*YOUR OBJECTIVE*: Below are the entries; determine how many of their lines contain the string "axis" and give that figure alone.

*SUPPLIED DATA*:
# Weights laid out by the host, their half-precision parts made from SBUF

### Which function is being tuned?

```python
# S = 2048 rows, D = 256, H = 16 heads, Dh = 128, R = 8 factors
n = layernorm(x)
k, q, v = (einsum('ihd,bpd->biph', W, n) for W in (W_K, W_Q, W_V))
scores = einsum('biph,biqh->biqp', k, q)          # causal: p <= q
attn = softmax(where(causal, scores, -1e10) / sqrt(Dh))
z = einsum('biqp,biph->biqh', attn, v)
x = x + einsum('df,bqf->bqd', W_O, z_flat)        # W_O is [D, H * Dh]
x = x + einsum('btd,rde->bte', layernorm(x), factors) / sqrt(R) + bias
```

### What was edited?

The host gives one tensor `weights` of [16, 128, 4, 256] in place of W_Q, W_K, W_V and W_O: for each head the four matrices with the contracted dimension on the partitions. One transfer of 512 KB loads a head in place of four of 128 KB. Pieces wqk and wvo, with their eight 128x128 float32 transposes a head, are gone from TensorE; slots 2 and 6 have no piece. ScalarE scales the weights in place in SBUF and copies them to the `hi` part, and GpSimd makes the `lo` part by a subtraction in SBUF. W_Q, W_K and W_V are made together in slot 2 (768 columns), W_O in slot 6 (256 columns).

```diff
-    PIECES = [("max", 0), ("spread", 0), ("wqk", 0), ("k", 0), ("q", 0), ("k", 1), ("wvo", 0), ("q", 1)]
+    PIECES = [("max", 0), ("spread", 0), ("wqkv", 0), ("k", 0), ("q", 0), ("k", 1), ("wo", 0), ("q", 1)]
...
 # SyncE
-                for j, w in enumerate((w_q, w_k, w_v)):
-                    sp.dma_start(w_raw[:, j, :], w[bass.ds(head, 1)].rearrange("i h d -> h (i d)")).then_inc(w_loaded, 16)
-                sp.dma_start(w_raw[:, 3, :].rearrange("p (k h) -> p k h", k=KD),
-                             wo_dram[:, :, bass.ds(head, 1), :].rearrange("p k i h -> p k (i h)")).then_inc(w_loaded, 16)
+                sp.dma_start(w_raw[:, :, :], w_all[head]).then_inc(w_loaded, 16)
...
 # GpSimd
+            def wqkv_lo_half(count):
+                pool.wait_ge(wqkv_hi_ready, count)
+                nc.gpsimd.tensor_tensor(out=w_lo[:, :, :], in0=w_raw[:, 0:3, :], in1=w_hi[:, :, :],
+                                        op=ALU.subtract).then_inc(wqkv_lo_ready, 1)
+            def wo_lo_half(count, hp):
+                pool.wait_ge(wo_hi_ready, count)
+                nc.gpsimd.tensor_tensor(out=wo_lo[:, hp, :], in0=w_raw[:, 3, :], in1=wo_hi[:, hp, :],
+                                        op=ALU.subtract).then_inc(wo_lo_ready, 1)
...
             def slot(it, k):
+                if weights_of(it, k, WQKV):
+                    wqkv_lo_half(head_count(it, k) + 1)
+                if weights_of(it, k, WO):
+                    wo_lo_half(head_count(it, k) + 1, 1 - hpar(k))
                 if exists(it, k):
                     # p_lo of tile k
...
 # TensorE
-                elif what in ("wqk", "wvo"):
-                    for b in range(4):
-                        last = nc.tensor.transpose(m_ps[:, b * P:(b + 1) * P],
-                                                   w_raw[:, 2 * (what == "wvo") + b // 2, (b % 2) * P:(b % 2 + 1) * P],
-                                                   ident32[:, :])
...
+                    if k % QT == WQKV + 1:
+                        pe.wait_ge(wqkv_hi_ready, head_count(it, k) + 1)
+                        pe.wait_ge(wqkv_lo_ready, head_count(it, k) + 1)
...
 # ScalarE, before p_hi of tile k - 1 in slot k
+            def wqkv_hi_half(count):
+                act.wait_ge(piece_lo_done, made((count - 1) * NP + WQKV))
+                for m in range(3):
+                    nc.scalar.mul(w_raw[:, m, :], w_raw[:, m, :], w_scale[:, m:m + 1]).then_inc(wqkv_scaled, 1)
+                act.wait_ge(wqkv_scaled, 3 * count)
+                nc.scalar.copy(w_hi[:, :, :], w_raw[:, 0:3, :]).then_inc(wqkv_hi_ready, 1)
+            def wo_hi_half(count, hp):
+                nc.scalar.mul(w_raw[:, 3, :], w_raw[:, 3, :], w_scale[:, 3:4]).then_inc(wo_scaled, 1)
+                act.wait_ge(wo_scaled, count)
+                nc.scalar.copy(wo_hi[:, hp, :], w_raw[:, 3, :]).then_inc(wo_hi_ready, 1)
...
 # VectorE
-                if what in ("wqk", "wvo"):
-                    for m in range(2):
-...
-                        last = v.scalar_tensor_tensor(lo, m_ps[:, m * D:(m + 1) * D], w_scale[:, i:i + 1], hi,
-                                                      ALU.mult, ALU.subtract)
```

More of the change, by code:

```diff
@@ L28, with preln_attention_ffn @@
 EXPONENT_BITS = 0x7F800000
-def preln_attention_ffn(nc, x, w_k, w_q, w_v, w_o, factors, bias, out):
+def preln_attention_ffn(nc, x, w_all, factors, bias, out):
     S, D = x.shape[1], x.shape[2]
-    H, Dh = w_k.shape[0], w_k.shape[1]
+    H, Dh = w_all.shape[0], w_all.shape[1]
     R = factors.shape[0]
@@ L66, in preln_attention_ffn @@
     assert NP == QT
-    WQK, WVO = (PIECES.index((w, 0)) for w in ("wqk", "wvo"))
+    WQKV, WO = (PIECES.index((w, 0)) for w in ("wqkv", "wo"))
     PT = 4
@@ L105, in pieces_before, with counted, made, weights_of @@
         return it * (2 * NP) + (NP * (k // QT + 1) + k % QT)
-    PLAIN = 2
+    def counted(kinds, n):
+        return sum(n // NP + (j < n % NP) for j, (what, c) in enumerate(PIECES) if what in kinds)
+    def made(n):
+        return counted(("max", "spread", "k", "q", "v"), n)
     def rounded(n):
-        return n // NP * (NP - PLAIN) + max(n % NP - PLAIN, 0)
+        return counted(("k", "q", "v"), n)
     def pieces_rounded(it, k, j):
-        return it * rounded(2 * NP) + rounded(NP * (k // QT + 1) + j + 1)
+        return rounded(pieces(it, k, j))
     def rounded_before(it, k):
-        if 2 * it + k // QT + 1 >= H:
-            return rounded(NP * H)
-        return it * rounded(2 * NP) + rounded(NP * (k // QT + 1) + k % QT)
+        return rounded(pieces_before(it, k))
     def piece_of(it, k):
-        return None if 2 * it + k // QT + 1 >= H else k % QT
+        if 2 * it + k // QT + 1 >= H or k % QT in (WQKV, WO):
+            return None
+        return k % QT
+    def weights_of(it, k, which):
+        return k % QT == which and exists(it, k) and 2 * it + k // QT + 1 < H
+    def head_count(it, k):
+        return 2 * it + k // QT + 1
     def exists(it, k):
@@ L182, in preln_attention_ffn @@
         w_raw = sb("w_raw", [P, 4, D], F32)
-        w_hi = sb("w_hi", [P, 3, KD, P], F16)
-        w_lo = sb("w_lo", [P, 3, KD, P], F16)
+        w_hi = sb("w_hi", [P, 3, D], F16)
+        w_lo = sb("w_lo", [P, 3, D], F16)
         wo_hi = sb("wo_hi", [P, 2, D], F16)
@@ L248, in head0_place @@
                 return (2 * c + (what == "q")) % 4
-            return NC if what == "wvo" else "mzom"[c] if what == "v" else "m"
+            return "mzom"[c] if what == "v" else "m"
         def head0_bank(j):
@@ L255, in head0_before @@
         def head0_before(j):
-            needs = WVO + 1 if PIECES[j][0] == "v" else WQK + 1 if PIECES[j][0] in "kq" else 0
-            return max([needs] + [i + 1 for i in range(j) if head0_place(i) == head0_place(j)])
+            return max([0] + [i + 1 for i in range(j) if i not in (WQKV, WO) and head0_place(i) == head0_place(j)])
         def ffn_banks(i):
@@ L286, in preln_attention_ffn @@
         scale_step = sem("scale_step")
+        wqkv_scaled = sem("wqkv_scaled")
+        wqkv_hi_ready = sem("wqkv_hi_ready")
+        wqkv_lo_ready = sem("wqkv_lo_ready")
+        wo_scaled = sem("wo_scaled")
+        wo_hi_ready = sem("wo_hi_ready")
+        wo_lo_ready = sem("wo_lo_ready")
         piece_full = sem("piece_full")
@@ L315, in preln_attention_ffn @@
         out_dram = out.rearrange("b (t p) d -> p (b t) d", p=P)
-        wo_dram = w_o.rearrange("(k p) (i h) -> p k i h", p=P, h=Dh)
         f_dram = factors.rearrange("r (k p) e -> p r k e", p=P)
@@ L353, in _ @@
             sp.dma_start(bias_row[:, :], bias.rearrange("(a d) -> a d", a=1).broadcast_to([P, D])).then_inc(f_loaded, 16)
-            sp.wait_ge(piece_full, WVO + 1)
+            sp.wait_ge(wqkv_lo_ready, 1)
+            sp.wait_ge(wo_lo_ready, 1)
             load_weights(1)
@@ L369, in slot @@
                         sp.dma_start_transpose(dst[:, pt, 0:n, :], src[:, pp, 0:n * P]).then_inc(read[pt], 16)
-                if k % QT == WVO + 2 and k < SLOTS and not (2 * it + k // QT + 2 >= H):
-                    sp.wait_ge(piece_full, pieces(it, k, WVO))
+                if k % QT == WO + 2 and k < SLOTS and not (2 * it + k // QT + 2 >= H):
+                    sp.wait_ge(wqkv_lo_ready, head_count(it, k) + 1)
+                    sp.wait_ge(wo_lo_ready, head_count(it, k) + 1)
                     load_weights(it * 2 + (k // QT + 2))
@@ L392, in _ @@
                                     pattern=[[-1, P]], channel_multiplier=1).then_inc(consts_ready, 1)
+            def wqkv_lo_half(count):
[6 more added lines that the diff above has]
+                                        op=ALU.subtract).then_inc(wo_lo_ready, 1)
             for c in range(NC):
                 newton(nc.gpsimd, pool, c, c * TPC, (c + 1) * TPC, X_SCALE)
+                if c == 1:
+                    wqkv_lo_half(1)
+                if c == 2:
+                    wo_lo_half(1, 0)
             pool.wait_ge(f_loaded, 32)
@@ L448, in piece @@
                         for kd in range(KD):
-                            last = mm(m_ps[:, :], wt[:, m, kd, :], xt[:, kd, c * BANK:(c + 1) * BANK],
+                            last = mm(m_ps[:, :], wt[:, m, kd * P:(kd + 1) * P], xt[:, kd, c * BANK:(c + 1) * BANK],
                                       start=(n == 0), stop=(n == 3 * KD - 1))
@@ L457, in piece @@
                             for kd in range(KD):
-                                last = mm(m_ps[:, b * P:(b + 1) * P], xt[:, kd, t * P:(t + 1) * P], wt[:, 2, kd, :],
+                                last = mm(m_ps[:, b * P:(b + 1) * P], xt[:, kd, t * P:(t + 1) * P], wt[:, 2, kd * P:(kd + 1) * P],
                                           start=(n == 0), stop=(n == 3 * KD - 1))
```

...

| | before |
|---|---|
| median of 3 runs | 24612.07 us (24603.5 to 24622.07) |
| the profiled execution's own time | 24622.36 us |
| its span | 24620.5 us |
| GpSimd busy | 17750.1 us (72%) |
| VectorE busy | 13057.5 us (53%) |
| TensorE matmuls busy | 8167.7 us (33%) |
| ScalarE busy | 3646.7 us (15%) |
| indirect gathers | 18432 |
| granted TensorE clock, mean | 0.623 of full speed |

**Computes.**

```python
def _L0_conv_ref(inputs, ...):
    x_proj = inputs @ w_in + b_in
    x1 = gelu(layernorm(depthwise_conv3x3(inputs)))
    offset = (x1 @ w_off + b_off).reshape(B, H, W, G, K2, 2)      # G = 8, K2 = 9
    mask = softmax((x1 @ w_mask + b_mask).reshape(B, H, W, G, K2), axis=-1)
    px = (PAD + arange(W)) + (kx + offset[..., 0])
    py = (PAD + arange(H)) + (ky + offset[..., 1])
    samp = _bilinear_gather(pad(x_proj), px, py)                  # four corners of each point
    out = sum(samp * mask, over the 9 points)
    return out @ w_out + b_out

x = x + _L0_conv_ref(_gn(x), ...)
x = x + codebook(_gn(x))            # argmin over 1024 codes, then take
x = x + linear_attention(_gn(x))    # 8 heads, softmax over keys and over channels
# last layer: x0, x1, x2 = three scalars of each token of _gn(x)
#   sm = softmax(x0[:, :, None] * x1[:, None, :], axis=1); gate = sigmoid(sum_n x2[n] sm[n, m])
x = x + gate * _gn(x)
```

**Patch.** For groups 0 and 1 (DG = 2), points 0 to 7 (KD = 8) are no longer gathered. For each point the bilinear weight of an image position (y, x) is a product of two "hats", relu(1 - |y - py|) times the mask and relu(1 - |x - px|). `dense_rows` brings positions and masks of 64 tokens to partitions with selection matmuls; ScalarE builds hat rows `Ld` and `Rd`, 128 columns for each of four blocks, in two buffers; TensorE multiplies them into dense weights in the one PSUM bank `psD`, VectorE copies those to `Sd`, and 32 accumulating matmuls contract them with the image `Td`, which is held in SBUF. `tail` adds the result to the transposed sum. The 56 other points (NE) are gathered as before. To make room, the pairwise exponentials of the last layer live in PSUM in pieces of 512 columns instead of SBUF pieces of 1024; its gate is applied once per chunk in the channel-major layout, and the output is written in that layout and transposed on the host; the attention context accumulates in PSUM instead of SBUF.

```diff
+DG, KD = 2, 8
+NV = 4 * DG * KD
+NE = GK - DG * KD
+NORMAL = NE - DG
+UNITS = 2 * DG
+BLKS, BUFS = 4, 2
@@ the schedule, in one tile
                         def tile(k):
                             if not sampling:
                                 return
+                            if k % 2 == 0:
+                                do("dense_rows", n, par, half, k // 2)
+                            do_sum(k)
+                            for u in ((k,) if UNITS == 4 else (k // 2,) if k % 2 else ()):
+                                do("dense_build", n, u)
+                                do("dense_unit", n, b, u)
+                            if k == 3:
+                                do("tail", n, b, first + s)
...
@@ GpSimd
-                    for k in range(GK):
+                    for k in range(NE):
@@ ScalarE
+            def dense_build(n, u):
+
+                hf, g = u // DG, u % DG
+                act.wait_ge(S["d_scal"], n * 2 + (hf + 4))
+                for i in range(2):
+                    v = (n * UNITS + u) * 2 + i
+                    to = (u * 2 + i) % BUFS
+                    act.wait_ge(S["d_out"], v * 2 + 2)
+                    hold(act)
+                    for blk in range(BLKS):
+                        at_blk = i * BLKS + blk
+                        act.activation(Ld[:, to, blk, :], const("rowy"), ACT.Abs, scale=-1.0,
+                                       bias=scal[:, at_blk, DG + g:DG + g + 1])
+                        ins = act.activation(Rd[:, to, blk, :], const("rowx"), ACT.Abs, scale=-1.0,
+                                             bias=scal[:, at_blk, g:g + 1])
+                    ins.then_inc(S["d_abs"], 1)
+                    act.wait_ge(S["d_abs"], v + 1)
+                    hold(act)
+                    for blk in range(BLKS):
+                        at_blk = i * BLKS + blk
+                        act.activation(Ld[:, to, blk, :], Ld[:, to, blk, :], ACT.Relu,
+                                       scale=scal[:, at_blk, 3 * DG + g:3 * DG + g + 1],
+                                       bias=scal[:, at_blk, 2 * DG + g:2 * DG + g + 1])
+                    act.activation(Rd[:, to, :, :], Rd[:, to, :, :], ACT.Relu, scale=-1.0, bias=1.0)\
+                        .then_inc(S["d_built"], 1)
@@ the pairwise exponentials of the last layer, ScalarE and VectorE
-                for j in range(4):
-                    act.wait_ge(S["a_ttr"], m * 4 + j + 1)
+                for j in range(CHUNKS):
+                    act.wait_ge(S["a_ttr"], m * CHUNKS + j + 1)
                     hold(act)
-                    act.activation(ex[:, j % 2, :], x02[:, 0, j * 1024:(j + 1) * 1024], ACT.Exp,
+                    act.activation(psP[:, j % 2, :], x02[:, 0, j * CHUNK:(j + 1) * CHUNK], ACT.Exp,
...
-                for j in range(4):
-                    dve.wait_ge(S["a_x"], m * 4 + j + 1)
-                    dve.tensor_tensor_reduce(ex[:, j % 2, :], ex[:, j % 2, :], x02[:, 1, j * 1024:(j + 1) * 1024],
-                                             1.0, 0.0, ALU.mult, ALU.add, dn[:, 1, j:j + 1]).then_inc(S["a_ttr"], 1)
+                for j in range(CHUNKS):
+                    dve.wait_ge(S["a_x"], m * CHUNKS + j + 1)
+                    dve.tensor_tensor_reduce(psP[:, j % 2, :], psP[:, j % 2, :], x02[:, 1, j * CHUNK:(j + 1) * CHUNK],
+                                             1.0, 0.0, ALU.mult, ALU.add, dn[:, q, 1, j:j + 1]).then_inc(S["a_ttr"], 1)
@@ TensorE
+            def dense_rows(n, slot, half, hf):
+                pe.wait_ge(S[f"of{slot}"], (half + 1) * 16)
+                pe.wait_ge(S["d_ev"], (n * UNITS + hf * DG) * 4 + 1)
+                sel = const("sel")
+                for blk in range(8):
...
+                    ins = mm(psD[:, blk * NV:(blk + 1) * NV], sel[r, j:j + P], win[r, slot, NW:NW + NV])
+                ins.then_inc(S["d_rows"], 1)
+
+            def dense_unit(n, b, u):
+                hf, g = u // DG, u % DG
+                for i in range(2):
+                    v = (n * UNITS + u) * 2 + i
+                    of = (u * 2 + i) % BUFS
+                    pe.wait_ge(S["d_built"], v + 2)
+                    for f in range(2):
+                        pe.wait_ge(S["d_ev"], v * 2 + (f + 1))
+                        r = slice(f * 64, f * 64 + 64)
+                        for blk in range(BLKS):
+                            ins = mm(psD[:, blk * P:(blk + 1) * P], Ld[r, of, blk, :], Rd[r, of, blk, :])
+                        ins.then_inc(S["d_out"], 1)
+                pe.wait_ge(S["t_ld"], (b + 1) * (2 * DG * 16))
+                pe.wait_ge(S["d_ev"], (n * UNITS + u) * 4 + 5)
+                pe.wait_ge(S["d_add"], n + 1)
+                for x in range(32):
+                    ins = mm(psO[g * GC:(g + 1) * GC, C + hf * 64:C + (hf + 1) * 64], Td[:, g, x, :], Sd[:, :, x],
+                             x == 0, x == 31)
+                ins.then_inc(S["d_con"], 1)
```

*OUTPUT*: 2